Windows system >> Linux system Tutorial >> About Linux

How to convert UTF8 encoding into GB2312 encoding in Linux

UTF8 encoding and GB2312 encoding are different. In sqlplus, importing UTF8 encoded sql script will cause garbled error. At this time, UTF8 encoding needs to be converted into GB2312 encoding, but the conversion is very troublesome. Edit teaches you how to convert UTF8 encoding into GB2312 encoding in Linux. When

Background

I bulk import sql script UTF8-encoded using the oracle sqlplus, do not know how to set due recognition to make sqlplus UTF8 format, resulting in garbled, errors such as the wrong line And so that the work can not continue, in the case of google no fruit, I had to find a way to convert the code.

Due to the large number of files, manual conversion is too cumbersome, so I thought of batch conversion with scripts. Fortunately, there are many related scripts on the Internet.
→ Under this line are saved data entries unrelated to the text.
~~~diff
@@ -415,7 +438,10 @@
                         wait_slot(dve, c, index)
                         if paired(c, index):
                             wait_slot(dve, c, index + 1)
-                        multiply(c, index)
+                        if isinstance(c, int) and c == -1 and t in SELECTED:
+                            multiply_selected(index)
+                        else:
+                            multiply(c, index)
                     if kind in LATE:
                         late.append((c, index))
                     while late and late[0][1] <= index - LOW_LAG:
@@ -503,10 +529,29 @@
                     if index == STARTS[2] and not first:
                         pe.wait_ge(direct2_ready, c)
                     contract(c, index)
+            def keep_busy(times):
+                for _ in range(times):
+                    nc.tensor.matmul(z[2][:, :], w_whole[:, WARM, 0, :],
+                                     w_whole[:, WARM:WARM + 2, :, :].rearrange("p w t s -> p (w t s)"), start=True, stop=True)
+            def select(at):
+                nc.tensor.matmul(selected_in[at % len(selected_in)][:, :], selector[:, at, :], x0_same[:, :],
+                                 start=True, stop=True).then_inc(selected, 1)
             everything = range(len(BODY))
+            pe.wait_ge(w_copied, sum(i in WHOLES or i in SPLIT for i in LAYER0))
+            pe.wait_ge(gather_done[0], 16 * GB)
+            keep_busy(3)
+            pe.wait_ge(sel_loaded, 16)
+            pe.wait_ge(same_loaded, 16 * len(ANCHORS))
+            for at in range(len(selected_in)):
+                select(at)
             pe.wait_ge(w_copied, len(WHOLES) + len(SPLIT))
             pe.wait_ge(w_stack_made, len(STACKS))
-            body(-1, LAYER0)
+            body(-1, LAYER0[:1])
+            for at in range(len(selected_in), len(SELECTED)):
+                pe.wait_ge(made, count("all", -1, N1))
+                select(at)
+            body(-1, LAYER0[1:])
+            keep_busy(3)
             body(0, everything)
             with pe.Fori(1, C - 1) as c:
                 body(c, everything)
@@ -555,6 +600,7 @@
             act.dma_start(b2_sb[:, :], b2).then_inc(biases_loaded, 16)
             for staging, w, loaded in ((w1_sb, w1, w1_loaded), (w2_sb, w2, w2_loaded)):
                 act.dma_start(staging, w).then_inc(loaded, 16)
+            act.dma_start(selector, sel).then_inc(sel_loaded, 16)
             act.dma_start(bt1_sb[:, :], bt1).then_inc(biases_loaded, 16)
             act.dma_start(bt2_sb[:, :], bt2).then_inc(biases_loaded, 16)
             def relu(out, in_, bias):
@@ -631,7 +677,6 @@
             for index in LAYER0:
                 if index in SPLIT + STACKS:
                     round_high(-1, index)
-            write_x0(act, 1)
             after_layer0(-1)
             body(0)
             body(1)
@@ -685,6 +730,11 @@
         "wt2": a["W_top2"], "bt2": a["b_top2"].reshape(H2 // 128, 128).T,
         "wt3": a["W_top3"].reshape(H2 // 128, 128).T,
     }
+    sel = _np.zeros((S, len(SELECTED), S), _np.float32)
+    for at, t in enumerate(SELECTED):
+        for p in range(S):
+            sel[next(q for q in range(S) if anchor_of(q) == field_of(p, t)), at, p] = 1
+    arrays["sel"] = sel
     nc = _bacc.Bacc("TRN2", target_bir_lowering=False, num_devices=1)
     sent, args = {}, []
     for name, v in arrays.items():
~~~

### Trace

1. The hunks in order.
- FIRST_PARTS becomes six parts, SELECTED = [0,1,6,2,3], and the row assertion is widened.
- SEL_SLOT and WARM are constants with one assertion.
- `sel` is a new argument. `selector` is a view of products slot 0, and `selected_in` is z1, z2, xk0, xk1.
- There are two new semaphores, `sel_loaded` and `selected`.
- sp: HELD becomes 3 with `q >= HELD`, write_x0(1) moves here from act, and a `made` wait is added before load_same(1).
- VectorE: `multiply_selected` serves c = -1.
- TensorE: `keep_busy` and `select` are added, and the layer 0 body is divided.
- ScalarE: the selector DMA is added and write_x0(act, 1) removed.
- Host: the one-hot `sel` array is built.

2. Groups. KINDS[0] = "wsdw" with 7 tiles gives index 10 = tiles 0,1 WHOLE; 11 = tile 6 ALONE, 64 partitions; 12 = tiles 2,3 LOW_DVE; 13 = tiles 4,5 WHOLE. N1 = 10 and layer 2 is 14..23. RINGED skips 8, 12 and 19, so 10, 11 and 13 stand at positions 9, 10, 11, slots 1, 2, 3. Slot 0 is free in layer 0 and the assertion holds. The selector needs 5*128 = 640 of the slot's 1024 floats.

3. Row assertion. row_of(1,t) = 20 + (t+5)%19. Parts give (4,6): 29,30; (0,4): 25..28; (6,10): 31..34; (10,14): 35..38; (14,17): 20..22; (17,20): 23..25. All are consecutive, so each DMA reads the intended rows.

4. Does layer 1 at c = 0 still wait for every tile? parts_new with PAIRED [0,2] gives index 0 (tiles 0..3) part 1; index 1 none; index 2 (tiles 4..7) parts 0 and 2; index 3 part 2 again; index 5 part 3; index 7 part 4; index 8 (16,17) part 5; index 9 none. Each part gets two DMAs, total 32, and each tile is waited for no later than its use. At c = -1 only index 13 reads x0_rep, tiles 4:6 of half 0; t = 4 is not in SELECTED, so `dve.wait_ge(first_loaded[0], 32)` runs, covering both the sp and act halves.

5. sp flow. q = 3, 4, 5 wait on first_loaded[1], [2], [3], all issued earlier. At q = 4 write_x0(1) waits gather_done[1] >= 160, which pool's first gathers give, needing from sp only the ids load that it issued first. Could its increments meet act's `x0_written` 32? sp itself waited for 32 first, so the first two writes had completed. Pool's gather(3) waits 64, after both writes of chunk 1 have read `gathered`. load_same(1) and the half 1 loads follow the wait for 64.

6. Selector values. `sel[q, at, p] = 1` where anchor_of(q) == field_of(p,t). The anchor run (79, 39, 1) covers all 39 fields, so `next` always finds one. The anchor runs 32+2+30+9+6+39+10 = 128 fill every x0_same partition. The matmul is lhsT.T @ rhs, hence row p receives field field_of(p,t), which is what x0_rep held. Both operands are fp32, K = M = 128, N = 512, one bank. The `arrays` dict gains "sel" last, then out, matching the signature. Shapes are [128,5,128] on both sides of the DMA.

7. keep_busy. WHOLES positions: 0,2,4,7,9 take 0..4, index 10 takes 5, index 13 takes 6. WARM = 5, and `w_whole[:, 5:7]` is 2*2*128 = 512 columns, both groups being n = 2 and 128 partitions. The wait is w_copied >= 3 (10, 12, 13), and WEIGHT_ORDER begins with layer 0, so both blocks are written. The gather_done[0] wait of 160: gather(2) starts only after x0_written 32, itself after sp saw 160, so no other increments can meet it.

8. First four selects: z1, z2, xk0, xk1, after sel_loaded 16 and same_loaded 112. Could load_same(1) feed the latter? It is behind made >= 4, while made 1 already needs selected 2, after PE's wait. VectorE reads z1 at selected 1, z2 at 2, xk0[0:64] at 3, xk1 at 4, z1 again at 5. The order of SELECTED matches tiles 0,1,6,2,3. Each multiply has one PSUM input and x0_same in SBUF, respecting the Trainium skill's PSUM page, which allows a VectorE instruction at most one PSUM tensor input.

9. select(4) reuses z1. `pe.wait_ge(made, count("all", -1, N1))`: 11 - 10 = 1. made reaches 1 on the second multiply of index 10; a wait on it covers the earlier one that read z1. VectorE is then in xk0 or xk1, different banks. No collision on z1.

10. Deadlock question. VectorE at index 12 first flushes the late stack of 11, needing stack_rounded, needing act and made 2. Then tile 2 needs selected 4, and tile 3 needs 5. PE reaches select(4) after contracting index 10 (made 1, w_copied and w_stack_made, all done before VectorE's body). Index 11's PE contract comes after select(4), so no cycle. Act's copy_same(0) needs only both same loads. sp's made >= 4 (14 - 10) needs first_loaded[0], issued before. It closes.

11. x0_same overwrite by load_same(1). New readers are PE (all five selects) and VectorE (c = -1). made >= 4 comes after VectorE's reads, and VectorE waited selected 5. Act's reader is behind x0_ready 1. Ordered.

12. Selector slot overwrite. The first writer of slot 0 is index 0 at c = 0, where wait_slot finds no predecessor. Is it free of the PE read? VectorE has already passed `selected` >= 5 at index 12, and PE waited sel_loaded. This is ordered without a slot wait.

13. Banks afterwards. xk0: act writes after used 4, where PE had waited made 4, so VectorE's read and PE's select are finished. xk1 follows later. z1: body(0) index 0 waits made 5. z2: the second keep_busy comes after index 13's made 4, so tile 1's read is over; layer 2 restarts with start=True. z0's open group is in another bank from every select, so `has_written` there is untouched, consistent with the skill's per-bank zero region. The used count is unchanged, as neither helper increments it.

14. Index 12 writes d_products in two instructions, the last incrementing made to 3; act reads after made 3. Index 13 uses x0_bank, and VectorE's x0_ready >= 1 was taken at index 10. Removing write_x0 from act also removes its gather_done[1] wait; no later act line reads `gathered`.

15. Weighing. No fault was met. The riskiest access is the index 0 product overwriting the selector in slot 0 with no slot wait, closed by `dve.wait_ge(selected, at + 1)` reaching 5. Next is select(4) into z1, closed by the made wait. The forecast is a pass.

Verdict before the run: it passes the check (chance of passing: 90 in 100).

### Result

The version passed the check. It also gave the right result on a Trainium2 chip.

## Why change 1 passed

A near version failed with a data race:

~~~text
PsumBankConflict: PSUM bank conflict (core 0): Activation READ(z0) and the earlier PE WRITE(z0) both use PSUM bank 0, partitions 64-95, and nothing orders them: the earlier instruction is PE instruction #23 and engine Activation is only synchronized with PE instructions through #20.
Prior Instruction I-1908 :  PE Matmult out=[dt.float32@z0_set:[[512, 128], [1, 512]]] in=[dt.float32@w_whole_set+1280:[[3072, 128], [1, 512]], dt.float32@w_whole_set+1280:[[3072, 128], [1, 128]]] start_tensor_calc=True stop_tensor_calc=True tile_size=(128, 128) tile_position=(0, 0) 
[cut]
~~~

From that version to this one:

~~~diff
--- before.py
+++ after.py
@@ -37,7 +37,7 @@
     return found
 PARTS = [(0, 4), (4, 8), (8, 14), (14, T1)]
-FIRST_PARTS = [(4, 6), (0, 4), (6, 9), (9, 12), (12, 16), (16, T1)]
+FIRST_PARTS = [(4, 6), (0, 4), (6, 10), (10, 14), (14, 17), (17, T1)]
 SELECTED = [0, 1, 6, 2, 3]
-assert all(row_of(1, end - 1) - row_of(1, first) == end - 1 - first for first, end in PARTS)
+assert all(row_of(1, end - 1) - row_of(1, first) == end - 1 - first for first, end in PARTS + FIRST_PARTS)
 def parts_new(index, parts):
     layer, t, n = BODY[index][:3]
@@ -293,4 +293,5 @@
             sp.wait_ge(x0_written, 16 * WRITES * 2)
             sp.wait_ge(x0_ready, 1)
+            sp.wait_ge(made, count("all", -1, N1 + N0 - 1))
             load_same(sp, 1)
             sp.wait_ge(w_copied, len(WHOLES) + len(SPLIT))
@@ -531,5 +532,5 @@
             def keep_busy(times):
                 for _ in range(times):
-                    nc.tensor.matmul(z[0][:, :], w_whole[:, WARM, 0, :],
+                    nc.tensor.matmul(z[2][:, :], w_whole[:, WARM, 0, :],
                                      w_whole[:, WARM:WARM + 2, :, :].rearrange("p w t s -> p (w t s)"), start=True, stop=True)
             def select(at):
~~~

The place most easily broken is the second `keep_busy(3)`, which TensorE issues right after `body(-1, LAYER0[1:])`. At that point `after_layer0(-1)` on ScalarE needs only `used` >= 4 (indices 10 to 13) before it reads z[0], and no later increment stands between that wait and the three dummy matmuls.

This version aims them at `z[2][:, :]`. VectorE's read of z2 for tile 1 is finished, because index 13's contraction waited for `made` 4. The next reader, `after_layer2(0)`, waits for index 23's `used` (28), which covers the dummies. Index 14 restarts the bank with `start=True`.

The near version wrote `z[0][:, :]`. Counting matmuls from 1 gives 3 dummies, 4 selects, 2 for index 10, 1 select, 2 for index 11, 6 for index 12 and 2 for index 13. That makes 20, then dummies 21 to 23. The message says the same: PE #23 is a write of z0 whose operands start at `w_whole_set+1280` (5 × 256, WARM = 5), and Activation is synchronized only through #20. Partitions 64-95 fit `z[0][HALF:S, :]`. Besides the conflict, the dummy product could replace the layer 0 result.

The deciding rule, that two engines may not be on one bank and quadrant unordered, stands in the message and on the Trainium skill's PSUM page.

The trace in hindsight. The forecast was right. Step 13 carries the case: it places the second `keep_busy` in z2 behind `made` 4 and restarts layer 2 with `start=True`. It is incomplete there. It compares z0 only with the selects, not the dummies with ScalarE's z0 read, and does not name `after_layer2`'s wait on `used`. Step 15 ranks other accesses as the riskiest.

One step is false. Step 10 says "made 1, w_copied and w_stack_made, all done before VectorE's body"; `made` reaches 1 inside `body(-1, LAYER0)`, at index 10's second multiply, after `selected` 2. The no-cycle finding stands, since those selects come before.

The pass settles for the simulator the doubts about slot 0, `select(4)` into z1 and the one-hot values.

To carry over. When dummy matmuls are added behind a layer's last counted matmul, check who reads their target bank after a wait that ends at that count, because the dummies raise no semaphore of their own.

The only trouble to implement is the UTF8 BOM markup.

Content:

The code is as follows:

#! /bin/bash

for loop in `find . -type f -name “*.sql” -print`do

echo $loop

mv -f $loop $loop.tmp

dos2unix $loop.tmp

file_check_utf8=‘file_check_utf8.log’

sed -n ‘1l’ $loop.tmp 》$file_check_utf810. if grep ‘^\\\\357\\\\273\\\\277’ $file_check_utf8 》/dev/null 2》&111. then

echo ‘UTF-8 BOM’

sed -n -e ‘1s/^. . //’ -e ‘w intermediate.txt’ $loop.tmp14. iconv -f UTF-8 -t GB2312 -o $loop intermediate.txt15. rm -rf intermediate.txt

rm -rf $loop.tmp

elif iconv -f UTF-8 -t GB2312 $loop.tmp 》/dev/null 2》&118. then

echo ‘UTF-8’< Br>

iconv -f UTF-8 -t GB2312 -o $loop $loop.tmp21. rm -rf $loop.tmp

else

echo ‘ANSI’

mv -f $loop.tmp $loop

rm -rf $file_check_utf8

#simulate unix2dos, requiring the last line of the text file to have a newline 28. sed -n -e ‘s/$/\ /g’ -e ‘w ’$loop.tmp $loop29. mv -f $loop.tmp $loop

done

#! /bin/bash

for loop in `find . -type f -name “*.sql” -print`do

echo $loop

mv -f $loop $loop.tmp

dos2unix $loop.tmp

file_check_utf8=‘file_check_utf8.log’

sed -n ‘1l’ $loop.tmp 》$file_check_utf810. if grep ‘^\\\\357\\\\273\\\\277’ $file_check_utf8 》/dev/null 2》&111. then

echo ‘UTF-8 BOM’

sed -n -e ‘1s/^. . //’ -e ‘w intermediate.txt’ $loop.tmp14. iconv -f UTF-8 -t GB2312 -o $loop intermediate.txt15. rm -rf intermediate.txt

rm -rf $loop.tmp

elif iconv -f UTF-8 -t GB2312 $loop.tmp 》/dev/null 2》&118. then

echo ‘UTF-8’< Br>

iconv -f UTF-8 -t GB2312 -o $loop $loop.tmp21. rm -rf $loop.tmp

else

echo ‘ANSI’

mv -f $loop.tmp $loop

rm -rf $file_check_utf8

#simulate unix2dos, requiring the last line of the text file to have a newline 28. sed -n -e ‘s/$/\ /g’ -e ‘w ’$loop.tmp $loop29. mv -f $loop.tmp $loop

done

Explanation

1. To deal with the UTF8 BOM, I have not found a good way, and finally judged with sed+grep, if the first three bytes are \\\\357\\\\273\\\\277, then The file must be UTF8, use sed to remove the three bytes and convert

2. To avoid duplication or omission, use iconv in the script. The file without the BOM tries to convert one. The conversion success indicates that the file is UTF8, otherwise the description is ANSI or GB2312

3. Regarding the last sed command, it is because there is no unix2dos command on my system, so The simulation was carried out in order to facilitate viewing and editing under Windows.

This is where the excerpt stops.